Вернувшись в домик, Зак на всякий случай проверил пульс стариков, но это было бесполезно. Судя по лужам крови на полу, можно было с уверенностью сказать, что они умерли сразу.
– Ч-что нам теперь делать? – заикаясь, спросила Роуз, когда он снова вышел к ней.
– Для них мы ничего не можем сделать, Роуз. Надо ехать обратно в город и там обо всем рассказать.
– Ты хочешь сказать, мы так их здесь и оставим? Он обнял ее за плечи и повел к повозке.
– Голубка моя, сейчас мы больше ничего не можем для них сделать. Это дело шерифа.
Роуз была убита горем.
– Не понимаю, как кто-то мог так отвратительно поступить с этими милыми, безобидными людьми. Ты думаешь, это индейцы?
– Здесь уже много лет нет индейских войн.
– Тогда кто это, Зак?
В его мозгу возник образ Джесса Тейта.
– У зла нет определенного цвета кожи, Роуз.
– Я просто не понимаю такого злодейства.
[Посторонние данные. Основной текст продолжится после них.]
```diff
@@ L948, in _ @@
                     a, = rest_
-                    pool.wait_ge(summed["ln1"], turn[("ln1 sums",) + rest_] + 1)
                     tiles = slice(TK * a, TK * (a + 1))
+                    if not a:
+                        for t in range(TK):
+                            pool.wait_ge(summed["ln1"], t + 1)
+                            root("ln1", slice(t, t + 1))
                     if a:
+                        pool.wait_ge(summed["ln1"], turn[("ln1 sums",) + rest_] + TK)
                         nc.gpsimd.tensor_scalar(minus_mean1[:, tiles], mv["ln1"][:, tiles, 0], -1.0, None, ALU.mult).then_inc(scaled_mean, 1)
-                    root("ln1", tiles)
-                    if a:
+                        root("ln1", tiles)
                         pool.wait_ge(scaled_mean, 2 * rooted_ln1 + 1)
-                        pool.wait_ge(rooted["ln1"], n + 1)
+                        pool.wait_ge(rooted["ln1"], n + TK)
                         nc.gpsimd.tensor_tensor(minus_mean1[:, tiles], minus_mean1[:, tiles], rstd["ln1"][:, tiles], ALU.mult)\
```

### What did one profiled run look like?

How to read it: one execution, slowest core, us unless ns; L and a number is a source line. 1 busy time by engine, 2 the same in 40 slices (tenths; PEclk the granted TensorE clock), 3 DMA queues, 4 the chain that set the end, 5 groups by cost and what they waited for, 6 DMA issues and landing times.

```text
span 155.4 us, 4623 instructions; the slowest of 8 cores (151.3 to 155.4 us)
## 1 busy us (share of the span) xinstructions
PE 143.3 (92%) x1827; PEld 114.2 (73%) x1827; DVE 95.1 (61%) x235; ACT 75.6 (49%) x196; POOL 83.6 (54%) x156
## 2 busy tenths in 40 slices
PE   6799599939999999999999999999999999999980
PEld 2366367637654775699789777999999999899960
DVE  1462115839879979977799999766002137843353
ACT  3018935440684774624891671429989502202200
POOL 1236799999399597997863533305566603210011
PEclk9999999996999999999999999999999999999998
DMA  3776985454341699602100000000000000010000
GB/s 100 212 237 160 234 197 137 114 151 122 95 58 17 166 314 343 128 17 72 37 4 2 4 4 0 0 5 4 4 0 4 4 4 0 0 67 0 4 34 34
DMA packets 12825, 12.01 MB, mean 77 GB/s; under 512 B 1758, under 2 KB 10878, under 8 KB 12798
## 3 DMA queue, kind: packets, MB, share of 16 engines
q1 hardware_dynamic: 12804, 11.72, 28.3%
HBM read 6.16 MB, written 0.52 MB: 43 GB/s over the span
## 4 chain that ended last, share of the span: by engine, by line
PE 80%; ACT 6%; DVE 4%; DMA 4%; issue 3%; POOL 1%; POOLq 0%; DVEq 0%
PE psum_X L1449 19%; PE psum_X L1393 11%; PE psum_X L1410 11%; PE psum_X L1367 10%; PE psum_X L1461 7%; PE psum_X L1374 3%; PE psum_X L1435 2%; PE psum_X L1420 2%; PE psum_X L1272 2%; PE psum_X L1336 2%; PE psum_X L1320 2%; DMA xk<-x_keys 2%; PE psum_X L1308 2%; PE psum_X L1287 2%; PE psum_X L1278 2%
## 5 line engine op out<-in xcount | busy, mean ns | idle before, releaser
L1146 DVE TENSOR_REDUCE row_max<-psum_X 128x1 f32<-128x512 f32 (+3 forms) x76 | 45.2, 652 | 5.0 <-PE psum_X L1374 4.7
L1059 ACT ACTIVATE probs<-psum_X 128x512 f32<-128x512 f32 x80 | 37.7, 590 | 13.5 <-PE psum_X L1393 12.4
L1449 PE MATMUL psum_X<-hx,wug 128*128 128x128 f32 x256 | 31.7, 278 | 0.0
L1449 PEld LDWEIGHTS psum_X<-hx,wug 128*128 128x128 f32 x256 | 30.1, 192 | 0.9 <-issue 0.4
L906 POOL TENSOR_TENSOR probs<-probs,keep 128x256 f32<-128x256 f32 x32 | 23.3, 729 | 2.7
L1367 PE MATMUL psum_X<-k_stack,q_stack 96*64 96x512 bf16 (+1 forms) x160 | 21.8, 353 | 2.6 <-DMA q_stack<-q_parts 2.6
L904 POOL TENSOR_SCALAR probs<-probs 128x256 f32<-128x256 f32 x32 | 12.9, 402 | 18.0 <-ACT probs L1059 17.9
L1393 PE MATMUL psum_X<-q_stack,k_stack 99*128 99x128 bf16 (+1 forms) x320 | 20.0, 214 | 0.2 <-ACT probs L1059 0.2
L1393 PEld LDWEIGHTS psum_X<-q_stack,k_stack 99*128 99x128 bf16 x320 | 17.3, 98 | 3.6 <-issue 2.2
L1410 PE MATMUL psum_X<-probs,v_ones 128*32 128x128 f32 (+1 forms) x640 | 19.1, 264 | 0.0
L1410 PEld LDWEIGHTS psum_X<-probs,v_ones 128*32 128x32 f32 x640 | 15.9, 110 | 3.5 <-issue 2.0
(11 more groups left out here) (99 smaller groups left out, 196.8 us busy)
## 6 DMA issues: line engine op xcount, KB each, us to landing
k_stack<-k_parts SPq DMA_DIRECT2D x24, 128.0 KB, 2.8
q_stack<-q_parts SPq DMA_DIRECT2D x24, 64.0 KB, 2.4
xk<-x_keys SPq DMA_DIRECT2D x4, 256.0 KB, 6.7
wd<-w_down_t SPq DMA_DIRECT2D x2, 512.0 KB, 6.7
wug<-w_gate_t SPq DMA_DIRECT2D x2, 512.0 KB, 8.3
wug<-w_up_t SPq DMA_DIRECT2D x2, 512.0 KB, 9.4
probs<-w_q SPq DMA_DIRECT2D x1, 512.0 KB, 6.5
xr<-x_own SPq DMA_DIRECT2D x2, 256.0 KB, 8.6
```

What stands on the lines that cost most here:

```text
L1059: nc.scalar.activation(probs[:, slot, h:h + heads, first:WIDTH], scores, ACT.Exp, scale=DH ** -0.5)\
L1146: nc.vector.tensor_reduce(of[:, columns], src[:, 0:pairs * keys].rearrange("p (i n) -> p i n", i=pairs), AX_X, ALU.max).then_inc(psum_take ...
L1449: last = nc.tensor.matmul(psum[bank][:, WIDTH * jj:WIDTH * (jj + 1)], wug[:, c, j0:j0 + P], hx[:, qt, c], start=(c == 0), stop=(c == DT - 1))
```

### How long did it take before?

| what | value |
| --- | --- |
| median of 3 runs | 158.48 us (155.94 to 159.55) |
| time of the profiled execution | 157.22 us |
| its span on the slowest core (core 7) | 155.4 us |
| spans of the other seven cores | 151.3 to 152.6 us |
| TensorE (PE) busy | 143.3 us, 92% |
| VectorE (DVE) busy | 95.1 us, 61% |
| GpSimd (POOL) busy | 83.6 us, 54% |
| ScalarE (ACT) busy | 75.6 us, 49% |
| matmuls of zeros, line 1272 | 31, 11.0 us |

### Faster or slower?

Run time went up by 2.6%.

Кто может быть таким безжалостным?
– Некоторые люди такими рождаются. Никому не суждено самому выбирать, каким путем пойдет его жизнь.
В смятении она спросила:
– Значит, ты оправдываешь любого, кто мог бы совершить такое злодейство?
– Конечно, нет. Но такие люди всегда есть на свете – как Джесс Тейт, например.
– Ты думаешь, это сделал Тейт?
– Я не знаю, Роуз, – ответил он мрачно. Она гневно повернулась к нему.
– Даже зная, каков он, ты все еще продолжаешь якшаться с ним. Поэтому ты так же виновен, как и он.
– Виноват, потому что похож? Будь честной. Иногда обстоятельства жизни человека заставляют его делать выбор, который не всегда оказывается наилучшим. Ты выбрала Старджеса, не гак ли? Я выбрал Тейта. Нам приходится еще очень долго расхлебывать последствия такого выбора.
Всю оставшуюся до Бримстоуна дорогу они ехали в напряженном молчании.
Когда Зак въехал на городскую площадь, шериф Блюм и его депутат, Джед Рингер, сидели на пороге тюрьмы. Ни тот ни другой даже не поднялись на ноги, когда Зак рассказал им о жуткой смерти Уилсонов.
Блюм был приземистым кривоногим мужчиной с животиком, нависавшим над портупеей. У него явно была слабость к хорошей еде и холодному пиву, а двигаться он ненавидел.